Imagine that everywhere in the mechanical engineering world suddenly got infatuated with lasers.

Lasers have a lot of uses! Measuring things, heating things, cutting things, entertaining cats, particle physics. Lasers are pretty cool. Very versatile, very useful, potential to be very powerful.

Someone shows up one day and says "I have developed a never before seen technology! I call it a Death Star."

And it's a 3.4mW laser. Well no, we haven't seen this exact size of laser much since that's not really standard, but that's a bit of a misnomer, and I wouldn't call it new -

"HOLY SHIT GUYS! This Death Star is so entertaining! My cat loves it and it has such a nice color!" The Death Star becomes a viral novelty, and is mildly entertaining, as laser pointers often are.

Somehow, seemingly overnight, this leads to mania. "Lets stick lasers in EVERYTHING! The public loves them!"

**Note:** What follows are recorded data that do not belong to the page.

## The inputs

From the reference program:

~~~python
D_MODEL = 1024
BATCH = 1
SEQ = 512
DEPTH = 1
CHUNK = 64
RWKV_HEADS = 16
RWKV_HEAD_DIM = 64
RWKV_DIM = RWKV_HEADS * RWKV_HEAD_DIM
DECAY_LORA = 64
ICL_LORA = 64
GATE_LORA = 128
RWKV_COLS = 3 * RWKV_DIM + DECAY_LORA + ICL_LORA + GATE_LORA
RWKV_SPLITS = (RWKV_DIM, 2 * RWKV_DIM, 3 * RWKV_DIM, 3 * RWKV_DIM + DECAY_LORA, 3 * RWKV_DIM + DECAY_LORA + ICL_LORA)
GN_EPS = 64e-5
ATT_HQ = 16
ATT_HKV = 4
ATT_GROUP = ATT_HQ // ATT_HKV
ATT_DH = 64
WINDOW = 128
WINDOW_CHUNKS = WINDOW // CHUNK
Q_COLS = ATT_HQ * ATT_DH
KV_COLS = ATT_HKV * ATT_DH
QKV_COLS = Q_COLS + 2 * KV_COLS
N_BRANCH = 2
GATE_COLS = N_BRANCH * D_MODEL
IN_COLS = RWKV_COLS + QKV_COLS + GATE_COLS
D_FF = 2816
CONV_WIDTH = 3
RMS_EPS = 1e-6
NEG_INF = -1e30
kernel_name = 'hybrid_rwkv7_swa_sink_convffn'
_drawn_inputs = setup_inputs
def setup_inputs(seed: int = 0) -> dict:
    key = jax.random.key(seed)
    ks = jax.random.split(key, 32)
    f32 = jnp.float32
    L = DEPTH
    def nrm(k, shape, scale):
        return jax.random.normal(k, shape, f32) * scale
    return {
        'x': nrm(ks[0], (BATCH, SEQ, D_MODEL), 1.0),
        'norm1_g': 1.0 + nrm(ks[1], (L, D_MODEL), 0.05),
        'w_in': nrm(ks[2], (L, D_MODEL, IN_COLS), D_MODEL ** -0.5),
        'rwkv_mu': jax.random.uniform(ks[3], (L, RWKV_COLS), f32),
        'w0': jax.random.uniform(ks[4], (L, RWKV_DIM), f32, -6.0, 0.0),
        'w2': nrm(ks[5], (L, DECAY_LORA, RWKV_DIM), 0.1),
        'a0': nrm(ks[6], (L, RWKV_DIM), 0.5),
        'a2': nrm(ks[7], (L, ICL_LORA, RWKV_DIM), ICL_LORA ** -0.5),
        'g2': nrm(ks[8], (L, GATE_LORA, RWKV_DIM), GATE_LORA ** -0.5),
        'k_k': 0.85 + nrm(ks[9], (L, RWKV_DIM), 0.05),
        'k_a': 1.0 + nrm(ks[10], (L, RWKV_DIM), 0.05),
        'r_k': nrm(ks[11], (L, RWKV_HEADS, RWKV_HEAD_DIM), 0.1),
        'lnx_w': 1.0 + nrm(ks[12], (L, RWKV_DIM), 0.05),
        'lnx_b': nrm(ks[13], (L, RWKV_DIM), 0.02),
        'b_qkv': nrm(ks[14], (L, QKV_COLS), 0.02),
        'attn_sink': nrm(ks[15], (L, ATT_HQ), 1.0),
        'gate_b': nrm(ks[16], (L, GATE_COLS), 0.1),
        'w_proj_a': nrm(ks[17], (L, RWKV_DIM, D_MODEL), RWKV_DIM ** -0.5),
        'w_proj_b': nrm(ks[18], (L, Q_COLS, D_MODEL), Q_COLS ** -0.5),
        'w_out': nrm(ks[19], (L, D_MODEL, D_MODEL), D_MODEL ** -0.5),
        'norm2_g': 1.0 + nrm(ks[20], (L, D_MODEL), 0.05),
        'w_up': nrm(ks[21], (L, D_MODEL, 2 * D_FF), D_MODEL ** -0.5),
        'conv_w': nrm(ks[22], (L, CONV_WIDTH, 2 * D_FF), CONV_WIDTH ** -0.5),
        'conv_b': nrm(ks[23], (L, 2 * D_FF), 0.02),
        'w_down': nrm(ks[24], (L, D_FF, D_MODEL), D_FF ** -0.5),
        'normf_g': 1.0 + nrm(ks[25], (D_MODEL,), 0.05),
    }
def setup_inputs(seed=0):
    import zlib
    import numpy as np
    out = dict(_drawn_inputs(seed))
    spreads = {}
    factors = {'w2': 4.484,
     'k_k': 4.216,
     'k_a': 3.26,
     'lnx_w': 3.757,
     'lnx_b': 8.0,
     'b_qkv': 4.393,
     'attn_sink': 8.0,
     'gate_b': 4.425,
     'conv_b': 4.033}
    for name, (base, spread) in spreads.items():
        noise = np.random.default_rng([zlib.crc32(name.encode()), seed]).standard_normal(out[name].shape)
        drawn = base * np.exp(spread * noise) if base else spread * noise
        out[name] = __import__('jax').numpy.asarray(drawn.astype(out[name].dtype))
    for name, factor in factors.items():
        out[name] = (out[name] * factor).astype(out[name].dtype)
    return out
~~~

More companies make 3.4mW lasers to jump on the bandwagon. Everyone that makes anything vaguely mechanical starts sticking lasers into their designs.

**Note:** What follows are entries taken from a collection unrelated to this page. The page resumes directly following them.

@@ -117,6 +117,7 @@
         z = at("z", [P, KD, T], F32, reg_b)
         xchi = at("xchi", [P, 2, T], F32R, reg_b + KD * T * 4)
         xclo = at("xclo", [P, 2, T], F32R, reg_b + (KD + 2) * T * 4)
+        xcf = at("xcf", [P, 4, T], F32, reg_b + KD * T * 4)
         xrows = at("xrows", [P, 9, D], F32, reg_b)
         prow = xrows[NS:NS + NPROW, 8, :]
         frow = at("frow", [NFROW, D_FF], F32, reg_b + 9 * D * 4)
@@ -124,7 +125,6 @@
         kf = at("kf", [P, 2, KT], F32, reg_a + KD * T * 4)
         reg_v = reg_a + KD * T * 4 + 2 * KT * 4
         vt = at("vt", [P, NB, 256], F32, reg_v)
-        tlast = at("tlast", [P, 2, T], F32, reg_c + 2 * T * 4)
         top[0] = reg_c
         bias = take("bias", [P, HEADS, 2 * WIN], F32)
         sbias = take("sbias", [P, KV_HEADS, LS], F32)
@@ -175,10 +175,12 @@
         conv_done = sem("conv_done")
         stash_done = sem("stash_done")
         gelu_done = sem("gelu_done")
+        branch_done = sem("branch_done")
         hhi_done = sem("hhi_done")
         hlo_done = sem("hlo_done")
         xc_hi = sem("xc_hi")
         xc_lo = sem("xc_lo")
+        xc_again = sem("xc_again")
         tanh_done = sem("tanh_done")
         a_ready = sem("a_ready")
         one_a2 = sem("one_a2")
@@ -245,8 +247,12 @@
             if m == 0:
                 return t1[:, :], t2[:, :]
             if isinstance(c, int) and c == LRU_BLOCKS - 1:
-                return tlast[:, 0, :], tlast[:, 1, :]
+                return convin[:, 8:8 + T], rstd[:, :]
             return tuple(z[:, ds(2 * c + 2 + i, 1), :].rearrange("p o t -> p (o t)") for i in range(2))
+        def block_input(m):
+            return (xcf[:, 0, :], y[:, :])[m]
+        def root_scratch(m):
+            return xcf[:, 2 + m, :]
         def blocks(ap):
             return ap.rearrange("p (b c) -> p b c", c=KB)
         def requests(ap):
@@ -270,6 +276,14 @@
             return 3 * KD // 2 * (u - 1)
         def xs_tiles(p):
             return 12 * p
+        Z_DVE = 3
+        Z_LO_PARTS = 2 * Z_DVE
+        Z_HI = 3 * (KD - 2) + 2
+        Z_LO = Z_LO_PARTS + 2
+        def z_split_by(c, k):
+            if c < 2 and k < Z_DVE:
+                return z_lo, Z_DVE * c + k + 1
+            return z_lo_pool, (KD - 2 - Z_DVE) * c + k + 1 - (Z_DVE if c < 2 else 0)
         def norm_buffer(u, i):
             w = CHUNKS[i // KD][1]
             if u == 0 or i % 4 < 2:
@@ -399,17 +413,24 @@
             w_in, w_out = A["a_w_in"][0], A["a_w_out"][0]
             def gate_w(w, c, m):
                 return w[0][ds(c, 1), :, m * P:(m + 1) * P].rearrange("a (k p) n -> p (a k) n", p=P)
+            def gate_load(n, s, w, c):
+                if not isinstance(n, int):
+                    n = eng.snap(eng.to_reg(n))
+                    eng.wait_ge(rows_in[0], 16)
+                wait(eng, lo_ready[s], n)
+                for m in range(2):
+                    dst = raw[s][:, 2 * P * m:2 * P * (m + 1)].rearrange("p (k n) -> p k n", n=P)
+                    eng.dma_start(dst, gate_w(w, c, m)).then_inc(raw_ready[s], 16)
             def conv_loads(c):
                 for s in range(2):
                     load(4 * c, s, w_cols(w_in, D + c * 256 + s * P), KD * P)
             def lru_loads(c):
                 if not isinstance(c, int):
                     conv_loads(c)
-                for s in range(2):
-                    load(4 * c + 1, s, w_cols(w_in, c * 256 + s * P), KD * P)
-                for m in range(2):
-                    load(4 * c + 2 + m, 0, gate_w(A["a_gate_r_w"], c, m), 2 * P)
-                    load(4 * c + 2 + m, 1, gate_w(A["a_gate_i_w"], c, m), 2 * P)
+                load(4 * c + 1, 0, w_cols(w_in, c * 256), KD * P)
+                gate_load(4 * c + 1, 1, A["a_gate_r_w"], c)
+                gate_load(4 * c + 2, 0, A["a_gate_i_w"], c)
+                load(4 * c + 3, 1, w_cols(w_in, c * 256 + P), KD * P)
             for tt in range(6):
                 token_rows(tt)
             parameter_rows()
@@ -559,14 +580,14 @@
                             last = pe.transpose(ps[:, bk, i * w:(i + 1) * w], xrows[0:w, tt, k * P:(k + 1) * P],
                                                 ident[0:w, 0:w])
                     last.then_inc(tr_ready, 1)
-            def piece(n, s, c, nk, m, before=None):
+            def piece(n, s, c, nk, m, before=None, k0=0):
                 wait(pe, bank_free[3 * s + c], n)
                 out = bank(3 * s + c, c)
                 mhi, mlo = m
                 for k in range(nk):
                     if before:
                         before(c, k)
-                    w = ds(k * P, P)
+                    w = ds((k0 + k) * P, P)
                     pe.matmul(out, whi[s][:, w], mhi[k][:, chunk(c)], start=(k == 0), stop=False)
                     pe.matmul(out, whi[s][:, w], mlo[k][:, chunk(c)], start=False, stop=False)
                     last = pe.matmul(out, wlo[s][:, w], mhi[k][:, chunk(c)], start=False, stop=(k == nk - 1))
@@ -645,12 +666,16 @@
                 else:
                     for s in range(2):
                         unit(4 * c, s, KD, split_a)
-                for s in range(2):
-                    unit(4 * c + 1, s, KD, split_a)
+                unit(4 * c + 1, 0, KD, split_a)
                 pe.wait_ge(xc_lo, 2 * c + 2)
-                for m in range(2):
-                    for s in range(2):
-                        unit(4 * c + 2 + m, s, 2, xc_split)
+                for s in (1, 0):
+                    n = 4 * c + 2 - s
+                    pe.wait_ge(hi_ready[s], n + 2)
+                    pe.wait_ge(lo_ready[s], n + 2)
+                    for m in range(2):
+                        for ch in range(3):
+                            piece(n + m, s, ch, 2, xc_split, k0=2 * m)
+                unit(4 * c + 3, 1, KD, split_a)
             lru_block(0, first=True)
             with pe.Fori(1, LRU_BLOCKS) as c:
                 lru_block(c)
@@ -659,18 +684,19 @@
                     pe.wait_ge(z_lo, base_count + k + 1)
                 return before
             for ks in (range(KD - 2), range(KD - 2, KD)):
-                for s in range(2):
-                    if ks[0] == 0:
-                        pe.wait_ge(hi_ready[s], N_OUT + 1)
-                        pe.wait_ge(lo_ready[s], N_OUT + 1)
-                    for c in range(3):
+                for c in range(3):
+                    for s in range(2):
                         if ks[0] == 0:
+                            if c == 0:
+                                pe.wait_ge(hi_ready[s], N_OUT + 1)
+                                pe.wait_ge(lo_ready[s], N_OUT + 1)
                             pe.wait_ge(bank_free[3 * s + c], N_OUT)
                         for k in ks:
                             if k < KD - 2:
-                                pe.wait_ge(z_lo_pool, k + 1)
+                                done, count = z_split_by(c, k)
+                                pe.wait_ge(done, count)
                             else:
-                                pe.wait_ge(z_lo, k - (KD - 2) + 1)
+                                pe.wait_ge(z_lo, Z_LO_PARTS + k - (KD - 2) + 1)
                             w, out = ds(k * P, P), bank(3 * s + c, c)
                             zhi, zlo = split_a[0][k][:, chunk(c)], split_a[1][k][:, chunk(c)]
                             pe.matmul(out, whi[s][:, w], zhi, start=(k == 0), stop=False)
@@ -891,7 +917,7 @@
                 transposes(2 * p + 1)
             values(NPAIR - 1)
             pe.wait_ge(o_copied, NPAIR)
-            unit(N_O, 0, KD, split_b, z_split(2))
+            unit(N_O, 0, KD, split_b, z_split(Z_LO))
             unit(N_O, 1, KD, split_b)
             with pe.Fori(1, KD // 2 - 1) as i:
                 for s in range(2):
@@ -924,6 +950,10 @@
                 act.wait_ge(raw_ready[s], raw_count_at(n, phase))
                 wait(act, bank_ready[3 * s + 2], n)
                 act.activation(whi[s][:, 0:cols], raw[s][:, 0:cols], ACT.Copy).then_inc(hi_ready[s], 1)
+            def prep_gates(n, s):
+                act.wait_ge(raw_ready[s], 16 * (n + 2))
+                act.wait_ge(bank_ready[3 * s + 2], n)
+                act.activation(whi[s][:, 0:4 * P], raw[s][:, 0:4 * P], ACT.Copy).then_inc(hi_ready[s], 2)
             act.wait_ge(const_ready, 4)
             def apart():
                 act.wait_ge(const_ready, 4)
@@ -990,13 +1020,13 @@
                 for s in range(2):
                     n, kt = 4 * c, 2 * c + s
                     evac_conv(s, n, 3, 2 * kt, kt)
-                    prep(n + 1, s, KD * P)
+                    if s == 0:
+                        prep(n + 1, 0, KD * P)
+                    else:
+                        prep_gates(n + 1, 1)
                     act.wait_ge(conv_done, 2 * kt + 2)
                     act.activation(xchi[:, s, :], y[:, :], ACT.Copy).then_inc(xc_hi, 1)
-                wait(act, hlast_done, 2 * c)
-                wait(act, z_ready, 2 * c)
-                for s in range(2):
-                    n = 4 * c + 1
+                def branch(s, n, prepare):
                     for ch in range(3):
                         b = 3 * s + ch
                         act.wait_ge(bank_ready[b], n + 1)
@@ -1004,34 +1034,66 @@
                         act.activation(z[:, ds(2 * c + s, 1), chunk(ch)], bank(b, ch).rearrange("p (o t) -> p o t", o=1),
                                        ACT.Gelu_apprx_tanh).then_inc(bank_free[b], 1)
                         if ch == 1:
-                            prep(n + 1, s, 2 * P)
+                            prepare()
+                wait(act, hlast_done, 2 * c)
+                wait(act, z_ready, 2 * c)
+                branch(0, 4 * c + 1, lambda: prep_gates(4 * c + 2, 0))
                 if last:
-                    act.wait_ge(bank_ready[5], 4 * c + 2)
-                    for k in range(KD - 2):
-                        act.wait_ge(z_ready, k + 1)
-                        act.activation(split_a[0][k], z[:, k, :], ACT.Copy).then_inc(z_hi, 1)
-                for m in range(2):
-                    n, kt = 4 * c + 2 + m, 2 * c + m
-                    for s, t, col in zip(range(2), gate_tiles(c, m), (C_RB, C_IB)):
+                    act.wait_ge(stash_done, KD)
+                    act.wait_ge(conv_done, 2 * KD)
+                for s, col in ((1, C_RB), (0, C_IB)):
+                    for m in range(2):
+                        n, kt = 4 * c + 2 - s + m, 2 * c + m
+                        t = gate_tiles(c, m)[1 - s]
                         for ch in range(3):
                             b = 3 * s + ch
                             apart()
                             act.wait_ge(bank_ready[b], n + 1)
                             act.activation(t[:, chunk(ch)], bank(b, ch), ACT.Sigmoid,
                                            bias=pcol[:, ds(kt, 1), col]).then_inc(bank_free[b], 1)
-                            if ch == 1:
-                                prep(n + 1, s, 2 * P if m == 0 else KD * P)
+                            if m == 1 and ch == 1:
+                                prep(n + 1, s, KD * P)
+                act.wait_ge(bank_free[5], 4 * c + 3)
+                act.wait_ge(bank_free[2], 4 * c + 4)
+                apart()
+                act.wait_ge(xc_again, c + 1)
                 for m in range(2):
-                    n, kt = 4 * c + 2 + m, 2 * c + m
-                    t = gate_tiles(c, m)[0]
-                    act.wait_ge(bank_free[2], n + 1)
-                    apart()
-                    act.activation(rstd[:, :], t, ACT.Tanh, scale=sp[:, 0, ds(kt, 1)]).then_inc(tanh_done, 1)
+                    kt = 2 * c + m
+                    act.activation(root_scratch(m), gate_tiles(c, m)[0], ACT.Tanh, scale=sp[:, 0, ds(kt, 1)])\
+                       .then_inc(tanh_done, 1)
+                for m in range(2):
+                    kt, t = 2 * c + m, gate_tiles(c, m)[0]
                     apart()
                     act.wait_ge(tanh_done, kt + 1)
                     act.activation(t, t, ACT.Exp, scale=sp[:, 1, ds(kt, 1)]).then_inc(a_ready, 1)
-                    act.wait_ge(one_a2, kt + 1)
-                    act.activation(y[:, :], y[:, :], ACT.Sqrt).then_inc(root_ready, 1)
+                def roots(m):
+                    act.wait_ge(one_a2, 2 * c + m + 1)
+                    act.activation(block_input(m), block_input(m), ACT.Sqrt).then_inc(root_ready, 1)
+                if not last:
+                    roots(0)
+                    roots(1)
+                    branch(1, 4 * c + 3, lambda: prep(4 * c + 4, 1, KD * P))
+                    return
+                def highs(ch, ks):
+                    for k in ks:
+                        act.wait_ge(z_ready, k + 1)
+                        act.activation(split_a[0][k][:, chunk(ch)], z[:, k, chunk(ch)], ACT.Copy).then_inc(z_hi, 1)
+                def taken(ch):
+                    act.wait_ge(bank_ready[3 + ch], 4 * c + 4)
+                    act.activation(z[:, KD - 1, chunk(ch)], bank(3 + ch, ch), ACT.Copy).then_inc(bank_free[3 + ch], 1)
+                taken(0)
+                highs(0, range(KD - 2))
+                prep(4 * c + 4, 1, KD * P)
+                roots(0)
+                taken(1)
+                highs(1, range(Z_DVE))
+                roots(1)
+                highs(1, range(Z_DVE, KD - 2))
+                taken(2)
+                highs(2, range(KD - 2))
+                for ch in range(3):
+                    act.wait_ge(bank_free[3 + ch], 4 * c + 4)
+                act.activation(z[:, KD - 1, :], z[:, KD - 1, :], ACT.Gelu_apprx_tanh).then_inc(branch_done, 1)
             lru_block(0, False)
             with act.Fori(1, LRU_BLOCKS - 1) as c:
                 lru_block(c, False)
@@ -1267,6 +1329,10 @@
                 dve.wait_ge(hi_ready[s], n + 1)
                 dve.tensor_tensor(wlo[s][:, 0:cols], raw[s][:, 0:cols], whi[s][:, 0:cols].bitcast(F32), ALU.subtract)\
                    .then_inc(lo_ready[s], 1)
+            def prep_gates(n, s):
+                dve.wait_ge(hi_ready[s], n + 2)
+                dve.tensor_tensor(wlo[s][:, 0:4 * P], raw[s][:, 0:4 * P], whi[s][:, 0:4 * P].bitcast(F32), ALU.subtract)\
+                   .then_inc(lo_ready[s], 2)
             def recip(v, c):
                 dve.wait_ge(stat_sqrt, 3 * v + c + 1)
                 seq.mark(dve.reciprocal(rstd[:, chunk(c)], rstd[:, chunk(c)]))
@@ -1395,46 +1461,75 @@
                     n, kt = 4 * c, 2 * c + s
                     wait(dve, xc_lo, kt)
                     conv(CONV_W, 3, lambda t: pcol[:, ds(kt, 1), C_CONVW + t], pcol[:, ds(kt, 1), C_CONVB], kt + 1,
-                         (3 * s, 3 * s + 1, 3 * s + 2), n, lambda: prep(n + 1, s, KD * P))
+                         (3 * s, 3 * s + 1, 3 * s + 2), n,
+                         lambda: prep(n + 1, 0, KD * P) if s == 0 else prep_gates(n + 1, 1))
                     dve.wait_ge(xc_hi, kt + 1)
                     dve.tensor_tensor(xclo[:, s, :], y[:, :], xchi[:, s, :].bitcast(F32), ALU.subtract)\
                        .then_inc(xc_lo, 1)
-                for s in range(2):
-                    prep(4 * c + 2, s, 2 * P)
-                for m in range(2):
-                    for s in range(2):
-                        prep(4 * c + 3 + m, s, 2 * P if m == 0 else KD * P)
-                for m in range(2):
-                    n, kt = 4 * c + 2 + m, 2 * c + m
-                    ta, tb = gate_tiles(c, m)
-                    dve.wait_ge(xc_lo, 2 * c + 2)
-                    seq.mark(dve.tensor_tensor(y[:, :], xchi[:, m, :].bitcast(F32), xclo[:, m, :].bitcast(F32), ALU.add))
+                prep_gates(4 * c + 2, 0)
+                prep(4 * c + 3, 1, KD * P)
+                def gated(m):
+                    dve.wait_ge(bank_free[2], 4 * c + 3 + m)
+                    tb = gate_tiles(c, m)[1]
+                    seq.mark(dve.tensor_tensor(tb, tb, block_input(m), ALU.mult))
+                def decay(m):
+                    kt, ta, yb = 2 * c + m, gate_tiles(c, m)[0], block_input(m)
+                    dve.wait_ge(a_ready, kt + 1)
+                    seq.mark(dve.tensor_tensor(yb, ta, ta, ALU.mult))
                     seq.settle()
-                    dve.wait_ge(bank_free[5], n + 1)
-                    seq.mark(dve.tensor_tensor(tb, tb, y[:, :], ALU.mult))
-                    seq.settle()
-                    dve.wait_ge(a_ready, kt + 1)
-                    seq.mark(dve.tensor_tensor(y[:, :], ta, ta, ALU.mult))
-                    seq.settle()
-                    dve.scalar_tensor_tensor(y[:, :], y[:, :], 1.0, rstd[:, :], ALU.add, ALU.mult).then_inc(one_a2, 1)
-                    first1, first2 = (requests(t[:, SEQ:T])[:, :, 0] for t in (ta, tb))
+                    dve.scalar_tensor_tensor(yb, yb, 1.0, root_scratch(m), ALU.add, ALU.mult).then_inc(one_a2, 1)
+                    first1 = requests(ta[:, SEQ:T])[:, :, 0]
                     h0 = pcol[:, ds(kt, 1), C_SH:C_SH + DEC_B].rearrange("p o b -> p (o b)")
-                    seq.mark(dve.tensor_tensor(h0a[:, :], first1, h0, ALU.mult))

Everyone is calling them Death Stars. Any time there is a "Death Star innovation", it is just that they made a bigger laser.

Ford's next truck comes out and it has "Death Star integrated headlights", where they have just stuck giant lasers in place of their previously functional headlights.

An electric toothbrush is now "Powered by Death Stars" and shoots a laser at the tooth its cleaning. You think that maybe this could have actual applications as a sanitizing device if you're being generous, but when you actually look at the product, its laser has no purpose but to point at the tooth and drain the battery.

Mechanical products across the board get noticeably worse as everyone starts stuffing lasers in places where lasers have no right to be.

The lamp business gets in on it. "Here's a Death Star powered lamp!" These guys haven't even tried to stick a laser in their damn lamps. They've just started calling their light bulbs Death Stars and hoped you bought it before you could tell the difference. You at least appreciate that they haven't ruined their lamp about it.

Death Stars are lauded as the solution to all the world's problems. If it's not working, you should stick a laser in it! That'll fix it, everyone says. Once in a blue moon, it's even true! Weather prediction is really good now. But most things are garbage. Like "Death Star powered washing machines". What the fuck does that even mean?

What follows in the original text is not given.